26 Nov 2016 14:35 IST

Being happy in corporate life

Disillusionment sets in quite early in people’s careers. Here’s how you can get over it

The last article in this column spoke about how many management school graduates, especially those who have just joined the workforce, are disillusioned with corporate life. While managing expectations is one way of curbing such disillusionment, the other facet is to understand emotional states and their influence.

This is important, especially in the context of the emotional high that management students experience towards the end of their course. Then, the contrast of having to manage the daily routine and job pressures at office makes the dissatisfaction worse.

Atmosphere of joy

Towards the end of any management programme, the academic pressure eases off and a feeling of celebration sets in — celebrating placements, farewell parties, and last hang-out sessions with friends are very common, and all these set the mood for the remaining period on campus. By and large, students are relaxed — they enjoy themselves. Their achievements in terms of a good placement or even just getting the coveted MBA, add to the jubilation.
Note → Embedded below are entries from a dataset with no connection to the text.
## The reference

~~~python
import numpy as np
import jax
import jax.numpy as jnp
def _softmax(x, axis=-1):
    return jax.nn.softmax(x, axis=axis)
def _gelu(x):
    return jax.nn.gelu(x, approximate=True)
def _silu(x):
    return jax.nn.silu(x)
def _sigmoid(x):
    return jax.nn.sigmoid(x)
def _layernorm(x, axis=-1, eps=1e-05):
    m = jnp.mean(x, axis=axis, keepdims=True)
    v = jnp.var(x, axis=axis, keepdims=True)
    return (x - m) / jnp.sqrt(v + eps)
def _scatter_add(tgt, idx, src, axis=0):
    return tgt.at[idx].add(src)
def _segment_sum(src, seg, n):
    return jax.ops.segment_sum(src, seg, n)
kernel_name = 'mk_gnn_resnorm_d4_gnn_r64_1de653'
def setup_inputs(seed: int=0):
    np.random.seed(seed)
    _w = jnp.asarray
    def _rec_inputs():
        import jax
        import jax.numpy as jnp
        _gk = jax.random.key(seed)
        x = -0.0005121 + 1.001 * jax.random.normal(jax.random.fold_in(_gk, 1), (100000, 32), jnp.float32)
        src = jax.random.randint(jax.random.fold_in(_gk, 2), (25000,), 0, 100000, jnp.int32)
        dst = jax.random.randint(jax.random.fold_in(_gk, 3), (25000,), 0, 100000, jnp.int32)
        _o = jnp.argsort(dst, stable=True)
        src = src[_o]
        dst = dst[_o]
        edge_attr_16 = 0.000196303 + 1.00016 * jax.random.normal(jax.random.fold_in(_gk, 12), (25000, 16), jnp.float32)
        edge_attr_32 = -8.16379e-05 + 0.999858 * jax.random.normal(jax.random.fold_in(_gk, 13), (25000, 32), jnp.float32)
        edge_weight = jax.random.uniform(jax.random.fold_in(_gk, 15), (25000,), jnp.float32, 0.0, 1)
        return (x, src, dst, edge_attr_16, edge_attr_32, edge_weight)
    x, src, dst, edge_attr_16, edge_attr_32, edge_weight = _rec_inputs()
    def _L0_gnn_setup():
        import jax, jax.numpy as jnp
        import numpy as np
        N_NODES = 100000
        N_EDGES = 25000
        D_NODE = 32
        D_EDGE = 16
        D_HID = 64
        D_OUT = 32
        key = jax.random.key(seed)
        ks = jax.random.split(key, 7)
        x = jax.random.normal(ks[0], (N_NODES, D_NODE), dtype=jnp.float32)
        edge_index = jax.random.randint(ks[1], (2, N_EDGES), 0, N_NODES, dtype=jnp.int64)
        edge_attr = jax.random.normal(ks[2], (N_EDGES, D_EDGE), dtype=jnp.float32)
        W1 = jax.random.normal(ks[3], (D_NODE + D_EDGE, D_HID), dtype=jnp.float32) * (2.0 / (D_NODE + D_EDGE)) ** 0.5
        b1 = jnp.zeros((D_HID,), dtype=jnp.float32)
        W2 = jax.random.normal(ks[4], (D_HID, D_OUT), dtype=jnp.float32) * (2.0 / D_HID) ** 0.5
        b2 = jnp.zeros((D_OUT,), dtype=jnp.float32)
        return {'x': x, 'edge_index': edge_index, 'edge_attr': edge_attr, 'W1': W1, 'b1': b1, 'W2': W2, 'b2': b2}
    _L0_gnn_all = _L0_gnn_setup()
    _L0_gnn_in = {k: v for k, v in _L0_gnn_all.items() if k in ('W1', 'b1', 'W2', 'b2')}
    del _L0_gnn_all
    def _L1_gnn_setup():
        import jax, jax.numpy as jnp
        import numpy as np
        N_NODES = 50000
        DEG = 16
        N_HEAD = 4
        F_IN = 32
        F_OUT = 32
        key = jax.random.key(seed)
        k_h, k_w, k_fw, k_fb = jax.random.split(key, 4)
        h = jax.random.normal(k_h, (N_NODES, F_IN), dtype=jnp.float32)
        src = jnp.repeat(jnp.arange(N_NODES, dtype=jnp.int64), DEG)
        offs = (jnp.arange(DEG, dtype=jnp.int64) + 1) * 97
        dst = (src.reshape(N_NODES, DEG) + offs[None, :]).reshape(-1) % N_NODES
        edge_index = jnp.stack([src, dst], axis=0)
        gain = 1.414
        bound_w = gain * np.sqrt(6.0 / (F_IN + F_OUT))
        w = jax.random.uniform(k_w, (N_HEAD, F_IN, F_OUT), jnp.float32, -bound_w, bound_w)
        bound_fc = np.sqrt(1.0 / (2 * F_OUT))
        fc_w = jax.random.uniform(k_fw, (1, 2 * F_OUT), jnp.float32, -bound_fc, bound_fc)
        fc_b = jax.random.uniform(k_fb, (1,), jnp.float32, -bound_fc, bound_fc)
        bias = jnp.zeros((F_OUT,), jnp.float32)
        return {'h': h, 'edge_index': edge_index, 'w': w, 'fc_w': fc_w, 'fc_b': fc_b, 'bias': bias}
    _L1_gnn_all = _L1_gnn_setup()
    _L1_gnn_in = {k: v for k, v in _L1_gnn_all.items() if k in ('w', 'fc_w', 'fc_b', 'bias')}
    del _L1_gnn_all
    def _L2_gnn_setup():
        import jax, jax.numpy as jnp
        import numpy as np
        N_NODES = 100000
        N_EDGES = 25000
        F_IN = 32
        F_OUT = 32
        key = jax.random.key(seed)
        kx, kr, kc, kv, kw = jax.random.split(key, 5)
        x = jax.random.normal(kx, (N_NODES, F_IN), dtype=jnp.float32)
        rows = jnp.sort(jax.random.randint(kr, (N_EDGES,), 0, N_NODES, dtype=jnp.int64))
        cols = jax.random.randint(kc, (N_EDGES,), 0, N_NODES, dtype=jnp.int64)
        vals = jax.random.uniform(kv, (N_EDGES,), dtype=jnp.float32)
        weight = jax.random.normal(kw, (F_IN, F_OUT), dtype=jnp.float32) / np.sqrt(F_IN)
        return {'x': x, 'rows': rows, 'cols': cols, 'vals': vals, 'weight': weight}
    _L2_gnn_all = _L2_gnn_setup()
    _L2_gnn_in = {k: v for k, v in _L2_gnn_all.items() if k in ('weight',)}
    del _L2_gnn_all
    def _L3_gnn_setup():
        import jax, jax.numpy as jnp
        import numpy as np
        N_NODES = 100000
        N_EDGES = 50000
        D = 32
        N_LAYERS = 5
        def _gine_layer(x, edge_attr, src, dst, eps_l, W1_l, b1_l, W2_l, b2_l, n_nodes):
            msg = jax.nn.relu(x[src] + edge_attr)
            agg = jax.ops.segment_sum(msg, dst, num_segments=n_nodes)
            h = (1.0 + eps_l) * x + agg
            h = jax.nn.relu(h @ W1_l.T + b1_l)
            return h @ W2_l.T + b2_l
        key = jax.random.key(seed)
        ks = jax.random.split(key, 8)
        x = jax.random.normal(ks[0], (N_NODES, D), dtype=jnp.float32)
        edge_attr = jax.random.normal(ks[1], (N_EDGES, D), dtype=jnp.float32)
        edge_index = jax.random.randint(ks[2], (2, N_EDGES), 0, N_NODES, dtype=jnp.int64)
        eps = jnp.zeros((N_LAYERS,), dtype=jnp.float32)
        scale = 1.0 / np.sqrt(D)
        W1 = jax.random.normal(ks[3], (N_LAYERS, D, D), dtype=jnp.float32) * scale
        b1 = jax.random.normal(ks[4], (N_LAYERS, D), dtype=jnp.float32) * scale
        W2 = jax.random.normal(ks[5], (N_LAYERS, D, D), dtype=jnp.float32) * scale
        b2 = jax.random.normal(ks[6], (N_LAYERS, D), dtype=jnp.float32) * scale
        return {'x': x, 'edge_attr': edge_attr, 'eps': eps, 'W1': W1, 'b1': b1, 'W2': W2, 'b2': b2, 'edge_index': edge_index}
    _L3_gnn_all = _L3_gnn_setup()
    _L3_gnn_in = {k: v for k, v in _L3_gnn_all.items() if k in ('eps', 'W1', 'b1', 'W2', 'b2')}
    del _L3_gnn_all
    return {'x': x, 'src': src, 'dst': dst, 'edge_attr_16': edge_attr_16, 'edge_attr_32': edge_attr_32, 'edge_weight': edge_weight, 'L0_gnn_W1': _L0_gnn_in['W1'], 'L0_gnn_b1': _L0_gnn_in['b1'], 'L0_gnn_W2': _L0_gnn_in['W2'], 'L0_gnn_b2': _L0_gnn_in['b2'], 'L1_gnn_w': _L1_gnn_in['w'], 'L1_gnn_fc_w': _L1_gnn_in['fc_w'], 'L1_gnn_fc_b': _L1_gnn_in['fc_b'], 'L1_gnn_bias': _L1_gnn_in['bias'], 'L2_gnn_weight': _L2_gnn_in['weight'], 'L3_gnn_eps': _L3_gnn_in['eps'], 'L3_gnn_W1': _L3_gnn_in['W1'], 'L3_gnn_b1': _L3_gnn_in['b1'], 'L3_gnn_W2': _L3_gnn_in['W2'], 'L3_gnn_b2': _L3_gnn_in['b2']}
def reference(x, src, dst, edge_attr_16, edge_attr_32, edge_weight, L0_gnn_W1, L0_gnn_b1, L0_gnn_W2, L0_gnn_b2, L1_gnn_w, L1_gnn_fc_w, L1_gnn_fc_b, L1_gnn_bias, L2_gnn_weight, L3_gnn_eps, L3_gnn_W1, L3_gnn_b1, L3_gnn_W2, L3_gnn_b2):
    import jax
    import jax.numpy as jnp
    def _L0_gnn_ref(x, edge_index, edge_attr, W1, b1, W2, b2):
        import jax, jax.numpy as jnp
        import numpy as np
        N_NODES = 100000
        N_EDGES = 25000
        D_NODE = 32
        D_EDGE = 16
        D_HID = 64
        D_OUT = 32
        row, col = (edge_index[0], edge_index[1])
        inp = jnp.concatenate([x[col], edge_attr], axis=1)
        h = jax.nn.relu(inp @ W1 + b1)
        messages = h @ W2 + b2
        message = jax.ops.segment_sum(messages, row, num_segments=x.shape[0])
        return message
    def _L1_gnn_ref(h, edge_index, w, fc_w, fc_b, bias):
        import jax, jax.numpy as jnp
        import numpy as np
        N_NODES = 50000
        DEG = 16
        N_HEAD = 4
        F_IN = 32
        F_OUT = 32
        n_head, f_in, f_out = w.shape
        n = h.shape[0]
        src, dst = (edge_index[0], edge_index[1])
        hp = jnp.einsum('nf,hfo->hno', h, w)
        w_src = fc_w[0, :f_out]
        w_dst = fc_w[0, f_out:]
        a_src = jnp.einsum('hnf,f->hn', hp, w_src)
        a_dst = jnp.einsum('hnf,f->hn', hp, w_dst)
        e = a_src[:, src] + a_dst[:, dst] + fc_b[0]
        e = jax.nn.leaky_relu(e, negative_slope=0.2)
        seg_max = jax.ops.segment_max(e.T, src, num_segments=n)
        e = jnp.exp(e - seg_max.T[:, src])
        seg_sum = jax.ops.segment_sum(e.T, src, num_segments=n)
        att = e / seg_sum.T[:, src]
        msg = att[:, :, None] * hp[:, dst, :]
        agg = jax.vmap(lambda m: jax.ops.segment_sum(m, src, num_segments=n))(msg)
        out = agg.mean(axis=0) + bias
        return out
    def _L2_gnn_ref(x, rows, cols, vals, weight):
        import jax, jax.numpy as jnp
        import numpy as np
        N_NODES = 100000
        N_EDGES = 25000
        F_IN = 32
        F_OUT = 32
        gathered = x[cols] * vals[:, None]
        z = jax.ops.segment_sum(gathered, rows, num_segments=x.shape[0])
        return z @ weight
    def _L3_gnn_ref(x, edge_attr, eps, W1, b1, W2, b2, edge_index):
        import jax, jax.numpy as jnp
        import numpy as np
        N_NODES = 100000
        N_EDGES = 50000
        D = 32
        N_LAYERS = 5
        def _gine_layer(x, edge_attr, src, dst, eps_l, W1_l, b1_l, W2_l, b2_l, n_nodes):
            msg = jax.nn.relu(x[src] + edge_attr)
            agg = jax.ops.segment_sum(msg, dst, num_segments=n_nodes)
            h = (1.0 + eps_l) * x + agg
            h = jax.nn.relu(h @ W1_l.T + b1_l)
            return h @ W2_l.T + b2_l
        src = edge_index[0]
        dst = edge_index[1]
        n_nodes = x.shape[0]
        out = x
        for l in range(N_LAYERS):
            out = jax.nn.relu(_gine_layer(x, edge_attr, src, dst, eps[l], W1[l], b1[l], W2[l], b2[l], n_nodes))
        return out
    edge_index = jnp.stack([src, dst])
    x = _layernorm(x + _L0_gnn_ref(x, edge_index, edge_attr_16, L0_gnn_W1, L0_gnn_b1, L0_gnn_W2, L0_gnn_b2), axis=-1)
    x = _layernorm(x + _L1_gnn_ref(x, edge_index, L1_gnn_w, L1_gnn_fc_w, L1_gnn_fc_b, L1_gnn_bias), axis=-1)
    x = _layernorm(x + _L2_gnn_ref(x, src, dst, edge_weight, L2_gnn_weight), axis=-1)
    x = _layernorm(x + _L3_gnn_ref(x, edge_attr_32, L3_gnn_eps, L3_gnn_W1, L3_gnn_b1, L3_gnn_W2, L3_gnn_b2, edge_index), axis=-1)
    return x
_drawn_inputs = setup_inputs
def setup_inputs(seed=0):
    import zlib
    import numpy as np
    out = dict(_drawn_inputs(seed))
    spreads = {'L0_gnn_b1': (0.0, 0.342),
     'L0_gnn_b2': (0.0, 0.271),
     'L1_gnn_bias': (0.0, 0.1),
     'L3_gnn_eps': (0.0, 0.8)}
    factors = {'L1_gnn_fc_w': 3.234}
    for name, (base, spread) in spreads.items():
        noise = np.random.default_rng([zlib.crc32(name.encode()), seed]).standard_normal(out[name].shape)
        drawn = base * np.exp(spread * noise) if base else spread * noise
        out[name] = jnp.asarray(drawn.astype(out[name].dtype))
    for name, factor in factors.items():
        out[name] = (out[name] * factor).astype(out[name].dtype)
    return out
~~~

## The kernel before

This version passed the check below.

Most students go back home for a brief period, where there are further celebrations, with proud family members fussing around them. Catching up with friends, sleeping late and other such activities only establish the festive mood more firmly.

Coming back to reality

Soon, the joining date arrives. Most organisations send the new recruits to an induction programme that is filled with different activities. This usually sustains the celebratory mood, enhanced by the excitement of a new job.

But after all this, when the person is sent into an actual role, to do the job he or she has been hired for, the excitement bubble slowly deflates, much like the period after Diwali or any major festival.
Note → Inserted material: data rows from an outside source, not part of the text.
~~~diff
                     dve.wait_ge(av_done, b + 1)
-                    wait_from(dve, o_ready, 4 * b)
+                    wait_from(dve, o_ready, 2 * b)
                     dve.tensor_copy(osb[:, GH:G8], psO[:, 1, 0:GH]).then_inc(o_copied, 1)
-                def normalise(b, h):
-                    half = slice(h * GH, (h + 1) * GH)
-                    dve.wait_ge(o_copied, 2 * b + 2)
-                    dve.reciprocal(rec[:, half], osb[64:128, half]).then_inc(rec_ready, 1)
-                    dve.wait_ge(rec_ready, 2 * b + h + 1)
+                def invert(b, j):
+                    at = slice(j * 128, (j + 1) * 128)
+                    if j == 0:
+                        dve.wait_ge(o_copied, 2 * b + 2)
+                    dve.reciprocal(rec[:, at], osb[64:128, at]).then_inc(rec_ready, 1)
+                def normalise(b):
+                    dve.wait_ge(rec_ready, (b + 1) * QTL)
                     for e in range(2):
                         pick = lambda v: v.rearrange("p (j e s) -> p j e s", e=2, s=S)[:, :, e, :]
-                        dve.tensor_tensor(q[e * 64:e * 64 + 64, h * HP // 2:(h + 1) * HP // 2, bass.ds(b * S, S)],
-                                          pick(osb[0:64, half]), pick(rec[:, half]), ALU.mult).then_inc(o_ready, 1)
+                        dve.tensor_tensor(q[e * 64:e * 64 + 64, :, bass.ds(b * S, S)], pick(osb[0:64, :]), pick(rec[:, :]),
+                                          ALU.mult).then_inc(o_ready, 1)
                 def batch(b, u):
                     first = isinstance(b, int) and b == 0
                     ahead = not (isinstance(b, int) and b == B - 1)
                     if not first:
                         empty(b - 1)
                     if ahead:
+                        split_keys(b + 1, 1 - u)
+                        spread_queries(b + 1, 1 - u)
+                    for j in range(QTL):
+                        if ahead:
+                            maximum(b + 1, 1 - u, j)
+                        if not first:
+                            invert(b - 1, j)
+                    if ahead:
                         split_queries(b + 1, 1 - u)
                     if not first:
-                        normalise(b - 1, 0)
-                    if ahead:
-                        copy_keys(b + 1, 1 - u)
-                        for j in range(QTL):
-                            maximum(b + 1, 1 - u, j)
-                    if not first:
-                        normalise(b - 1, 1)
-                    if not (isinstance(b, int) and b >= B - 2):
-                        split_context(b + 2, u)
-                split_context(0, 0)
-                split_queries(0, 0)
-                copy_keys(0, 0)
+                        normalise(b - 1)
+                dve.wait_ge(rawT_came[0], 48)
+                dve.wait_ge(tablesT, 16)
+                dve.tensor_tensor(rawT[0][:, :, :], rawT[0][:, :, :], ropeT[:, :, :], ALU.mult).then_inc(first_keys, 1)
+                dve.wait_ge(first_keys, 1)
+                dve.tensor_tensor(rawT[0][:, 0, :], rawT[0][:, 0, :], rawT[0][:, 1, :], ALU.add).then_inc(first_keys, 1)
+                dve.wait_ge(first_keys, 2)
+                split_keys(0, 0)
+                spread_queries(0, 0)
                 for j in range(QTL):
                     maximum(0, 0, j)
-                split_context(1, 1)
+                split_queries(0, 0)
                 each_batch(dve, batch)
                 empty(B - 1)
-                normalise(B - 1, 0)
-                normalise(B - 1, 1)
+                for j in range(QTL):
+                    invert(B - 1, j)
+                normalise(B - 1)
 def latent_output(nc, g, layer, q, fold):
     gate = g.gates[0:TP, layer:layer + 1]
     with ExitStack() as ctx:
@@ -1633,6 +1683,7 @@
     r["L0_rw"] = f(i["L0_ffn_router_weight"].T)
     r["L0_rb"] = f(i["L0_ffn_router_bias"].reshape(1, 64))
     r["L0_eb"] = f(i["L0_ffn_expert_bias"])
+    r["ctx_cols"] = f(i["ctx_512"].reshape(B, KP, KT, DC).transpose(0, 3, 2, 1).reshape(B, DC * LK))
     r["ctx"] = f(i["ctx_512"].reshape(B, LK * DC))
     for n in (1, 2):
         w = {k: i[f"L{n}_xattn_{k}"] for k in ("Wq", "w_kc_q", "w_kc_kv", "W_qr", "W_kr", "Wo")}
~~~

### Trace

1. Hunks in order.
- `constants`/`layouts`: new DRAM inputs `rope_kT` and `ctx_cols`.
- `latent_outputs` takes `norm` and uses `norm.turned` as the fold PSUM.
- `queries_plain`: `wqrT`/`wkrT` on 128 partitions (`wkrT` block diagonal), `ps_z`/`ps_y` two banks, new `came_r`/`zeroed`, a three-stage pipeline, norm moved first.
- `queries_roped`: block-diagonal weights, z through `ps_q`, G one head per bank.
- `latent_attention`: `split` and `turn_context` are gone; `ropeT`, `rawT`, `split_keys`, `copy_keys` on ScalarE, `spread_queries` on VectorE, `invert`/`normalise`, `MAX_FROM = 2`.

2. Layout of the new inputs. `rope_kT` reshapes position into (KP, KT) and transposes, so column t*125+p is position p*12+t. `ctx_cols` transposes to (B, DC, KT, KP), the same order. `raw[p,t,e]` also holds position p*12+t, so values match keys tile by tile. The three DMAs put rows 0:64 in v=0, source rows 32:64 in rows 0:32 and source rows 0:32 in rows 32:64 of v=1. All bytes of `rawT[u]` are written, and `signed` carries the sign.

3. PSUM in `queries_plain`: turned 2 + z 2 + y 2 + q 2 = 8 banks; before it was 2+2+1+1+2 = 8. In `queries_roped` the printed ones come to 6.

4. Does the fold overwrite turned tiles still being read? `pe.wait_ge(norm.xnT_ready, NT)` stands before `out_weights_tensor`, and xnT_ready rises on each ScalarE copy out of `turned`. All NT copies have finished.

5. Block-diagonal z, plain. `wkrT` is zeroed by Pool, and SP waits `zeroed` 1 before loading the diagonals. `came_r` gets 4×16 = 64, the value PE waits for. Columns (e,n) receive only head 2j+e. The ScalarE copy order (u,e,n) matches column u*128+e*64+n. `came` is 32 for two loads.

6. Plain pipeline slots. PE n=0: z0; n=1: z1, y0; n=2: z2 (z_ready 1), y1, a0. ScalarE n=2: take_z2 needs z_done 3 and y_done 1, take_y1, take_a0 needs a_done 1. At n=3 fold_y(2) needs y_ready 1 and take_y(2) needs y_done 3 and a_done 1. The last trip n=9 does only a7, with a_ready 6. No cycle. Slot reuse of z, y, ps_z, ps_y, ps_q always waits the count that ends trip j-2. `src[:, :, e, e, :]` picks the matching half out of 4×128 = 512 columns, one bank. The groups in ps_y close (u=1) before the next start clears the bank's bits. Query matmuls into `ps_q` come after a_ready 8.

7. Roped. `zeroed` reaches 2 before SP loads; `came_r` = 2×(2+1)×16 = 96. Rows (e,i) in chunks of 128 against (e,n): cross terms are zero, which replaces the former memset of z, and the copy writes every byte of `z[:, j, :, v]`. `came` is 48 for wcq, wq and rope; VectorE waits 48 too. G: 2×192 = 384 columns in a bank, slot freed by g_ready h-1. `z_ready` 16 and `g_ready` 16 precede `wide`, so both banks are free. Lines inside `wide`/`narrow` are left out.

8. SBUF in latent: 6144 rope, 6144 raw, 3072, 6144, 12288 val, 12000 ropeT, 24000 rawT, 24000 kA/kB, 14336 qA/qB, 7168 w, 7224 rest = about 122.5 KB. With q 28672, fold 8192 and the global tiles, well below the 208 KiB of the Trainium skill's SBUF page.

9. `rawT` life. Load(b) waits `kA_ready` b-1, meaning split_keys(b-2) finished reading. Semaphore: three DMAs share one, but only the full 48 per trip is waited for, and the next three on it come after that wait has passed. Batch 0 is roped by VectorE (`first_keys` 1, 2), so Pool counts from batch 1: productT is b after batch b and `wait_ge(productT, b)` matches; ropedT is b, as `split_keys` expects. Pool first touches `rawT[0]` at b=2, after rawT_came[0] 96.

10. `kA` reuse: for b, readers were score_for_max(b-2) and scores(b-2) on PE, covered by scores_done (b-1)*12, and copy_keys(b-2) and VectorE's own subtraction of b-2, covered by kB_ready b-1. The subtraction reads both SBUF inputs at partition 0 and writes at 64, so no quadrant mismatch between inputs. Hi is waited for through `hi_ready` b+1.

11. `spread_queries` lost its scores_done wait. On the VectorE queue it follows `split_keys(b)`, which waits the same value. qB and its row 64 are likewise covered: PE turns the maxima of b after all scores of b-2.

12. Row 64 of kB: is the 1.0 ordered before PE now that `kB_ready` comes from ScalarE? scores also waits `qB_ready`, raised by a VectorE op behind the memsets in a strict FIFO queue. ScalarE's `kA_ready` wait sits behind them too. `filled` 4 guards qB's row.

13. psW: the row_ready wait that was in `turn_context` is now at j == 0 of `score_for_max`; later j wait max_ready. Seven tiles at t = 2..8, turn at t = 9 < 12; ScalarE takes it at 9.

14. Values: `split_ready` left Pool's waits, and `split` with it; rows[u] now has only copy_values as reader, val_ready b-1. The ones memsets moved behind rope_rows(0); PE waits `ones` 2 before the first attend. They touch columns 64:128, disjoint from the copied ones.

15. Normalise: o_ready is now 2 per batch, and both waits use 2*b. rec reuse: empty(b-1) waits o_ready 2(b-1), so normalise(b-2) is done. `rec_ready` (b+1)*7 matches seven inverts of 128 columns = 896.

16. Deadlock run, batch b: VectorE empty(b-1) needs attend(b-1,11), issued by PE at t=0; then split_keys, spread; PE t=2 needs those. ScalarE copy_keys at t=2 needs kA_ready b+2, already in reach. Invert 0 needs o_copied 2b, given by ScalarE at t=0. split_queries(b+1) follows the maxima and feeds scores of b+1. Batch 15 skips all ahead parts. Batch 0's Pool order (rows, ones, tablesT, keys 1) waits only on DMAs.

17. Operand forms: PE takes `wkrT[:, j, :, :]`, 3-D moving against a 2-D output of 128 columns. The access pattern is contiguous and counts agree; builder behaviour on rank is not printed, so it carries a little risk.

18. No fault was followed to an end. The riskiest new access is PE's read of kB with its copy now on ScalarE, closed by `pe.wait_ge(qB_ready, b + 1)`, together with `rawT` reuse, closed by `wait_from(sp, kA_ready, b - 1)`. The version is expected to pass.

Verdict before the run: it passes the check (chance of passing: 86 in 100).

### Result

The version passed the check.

Suddenly, the days become full of routine tasks and a million things to complete; suddenly, there is pressure to perform and deliver; there’s no time for anything other than work; the days seem to just flow from one into the other, and they are always filled with work.

In addition to these sudden changes, if a person is unfortunate enough to get a bad boss, the situation turns from bad to worse.

It is no wonder that so many people who start their careers get disillusioned very fast. However, the fact is that this disillusionment is neither real nor permanent. The individual will be able to get over such a challenging phase faster if he/she is aware of the reasons behind this disillusionment.

How to deal with it

One simple way to manage this disillusionment is to have, what I call, a box of small joys. I suggest that everyone starting their career — in fact, even those who have worked for many years — do this.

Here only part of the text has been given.